Ever since the introduction of the short-circuit technique for studies of electrolyte transport across frog skin epithelium (Ussing & Zerahn, 1951) the ‘Ussing chamber’ has evolved and become adapted to a variety of different applications in epithelial physiology. However, most systems retain the key features of the original design: symmetrical hemi-chambers allowing the two surfaces of the epithelium to be bathed with physically separate solutions; paired electrodes (or salt bridges) placed close either side of the epithelium for measuring the transepithelial PD; and paired current-passing electrodes placed more distally for voltage clamp experiments.
With the increasing use of cultured epithelial cell lines grown on permeable filter supports, modified Ussing chamber systems have become commercially available that are designed specifically to accommodate these filter ‘inserts’. In principle this is an excellent idea which makes it possible to transfer a confluent, polarized monolayer of cells directly from the culture plate into the Ussing chamber with minimal disturbance and no risk of edge damage. In practice however we have found that repetitive draining and refilling of the hemi-chambers introduces significant artifacts and may lead to irreversible changes in transepithelial resistance (TER). In our hands, Caco-2 cells grown on polycarbonate filters (Snapwell, Corning Costar Inc.) showed both a transient stimulation of the short-circuit current and a loss of TER every time the solution on one or both sides of the monolayer was replaced with an identical solution. Such artifacts led to serious problems in measuring and interpreting the small diffusion potentials that are used to evaluate tight junction permeability.

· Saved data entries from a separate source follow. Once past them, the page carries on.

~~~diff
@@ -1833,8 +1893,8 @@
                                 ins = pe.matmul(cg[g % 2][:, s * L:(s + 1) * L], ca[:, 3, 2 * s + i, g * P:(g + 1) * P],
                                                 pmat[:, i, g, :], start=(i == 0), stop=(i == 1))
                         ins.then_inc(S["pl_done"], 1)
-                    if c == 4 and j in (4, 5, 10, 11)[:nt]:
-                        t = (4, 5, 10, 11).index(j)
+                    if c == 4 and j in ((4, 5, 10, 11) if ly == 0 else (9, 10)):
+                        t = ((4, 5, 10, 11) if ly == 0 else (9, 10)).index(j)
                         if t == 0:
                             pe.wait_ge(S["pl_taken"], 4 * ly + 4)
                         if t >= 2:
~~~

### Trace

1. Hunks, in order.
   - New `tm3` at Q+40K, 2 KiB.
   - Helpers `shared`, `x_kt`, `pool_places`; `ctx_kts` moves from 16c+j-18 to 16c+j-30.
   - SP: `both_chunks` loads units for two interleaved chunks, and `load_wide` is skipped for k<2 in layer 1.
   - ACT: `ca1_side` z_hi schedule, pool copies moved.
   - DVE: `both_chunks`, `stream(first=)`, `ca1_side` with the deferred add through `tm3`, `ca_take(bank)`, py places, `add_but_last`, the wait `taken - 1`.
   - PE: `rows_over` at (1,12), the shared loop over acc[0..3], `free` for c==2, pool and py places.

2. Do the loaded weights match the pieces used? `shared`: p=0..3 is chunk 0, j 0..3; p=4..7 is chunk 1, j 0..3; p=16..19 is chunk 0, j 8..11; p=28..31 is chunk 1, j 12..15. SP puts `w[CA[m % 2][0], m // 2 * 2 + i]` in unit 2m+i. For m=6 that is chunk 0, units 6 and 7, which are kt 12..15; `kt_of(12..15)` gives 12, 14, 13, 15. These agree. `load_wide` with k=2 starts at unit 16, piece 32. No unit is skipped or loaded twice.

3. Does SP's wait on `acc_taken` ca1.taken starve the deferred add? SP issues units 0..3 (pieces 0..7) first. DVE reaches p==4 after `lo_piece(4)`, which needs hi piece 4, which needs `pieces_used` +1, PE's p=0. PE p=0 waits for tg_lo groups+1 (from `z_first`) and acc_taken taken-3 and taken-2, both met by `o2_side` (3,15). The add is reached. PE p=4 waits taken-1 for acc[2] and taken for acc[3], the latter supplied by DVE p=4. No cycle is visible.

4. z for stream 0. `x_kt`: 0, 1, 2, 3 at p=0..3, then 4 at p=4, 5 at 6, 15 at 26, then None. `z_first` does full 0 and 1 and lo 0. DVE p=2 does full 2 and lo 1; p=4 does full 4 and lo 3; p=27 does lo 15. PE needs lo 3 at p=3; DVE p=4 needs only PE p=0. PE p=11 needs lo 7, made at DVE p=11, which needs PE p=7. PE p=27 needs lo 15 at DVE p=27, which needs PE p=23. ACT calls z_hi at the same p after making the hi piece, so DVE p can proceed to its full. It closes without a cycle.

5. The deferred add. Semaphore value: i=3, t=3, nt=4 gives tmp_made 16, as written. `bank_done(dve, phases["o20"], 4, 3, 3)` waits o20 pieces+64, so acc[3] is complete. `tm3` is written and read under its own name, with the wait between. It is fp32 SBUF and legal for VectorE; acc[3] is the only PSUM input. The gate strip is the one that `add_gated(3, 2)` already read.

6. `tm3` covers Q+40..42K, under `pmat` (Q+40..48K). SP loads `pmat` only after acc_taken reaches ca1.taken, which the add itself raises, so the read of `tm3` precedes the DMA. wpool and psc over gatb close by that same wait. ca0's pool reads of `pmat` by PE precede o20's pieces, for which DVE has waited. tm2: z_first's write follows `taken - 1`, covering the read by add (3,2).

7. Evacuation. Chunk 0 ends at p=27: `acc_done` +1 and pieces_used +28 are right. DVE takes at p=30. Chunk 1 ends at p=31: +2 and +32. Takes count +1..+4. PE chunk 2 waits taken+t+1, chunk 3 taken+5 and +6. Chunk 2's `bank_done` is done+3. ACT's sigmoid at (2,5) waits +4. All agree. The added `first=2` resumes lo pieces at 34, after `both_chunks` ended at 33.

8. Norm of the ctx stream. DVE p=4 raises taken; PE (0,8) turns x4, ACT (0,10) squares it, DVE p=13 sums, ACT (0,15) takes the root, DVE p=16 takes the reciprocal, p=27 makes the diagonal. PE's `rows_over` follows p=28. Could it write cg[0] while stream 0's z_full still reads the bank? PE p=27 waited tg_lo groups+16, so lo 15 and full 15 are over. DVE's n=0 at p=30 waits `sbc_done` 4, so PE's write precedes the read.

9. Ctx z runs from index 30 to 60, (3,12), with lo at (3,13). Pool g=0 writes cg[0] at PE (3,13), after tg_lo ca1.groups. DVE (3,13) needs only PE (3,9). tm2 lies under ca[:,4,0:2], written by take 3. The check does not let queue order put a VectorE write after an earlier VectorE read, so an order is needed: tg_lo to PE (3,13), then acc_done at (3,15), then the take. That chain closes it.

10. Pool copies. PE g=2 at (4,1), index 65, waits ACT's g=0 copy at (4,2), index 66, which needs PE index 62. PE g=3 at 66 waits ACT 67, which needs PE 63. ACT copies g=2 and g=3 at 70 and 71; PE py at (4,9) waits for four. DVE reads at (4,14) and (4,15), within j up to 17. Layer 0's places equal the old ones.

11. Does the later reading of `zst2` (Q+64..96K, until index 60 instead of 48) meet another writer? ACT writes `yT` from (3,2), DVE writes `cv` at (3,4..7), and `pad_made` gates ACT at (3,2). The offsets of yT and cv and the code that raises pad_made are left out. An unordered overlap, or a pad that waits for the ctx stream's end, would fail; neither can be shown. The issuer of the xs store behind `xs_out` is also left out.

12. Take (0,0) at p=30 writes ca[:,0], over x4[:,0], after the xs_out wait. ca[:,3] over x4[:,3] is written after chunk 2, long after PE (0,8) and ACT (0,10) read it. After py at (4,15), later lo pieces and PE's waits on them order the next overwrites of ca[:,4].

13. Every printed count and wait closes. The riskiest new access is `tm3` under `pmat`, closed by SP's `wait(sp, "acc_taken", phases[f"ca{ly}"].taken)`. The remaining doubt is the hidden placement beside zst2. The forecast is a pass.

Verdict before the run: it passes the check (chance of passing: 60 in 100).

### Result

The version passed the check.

To circumvent these problems, which are presumably due to the pressure changes and other mechanical forces associated with draining and refilling a conventional Ussing chamber, we have devised a simple system in which the two surfaces of the filter are continuously superfused using a peristaltic pump. In order to keep the chamber volumes small, and therefore achieve rapid solution changes at modest perfusion rates, we have based our design around a 12-mm filter insert (Transwell, Corning Costar Inc.) located in situ in one well of a 12-well culture plate. Inlets and outlets for the solutions are provided by syringe needles, the voltage electrodes are agarose-KCl bridges linked to Ag-AgCl electrodes and the current electrodes are chloride-coated Ag wire loops located in the upper and lower compartments. Using this system, solution changes can be achieved without any mechanical disturbance of the cells or loss of TER. Furthermore, by replacing the bottom of the culture plate well with a glass coverslip it is relatively simple to transfer the system on to the stage of an inverted fluorescence microscope for simultaneous measurement of intracellular ions by microfluorometry.
This work was supported by the Wellcome Trust.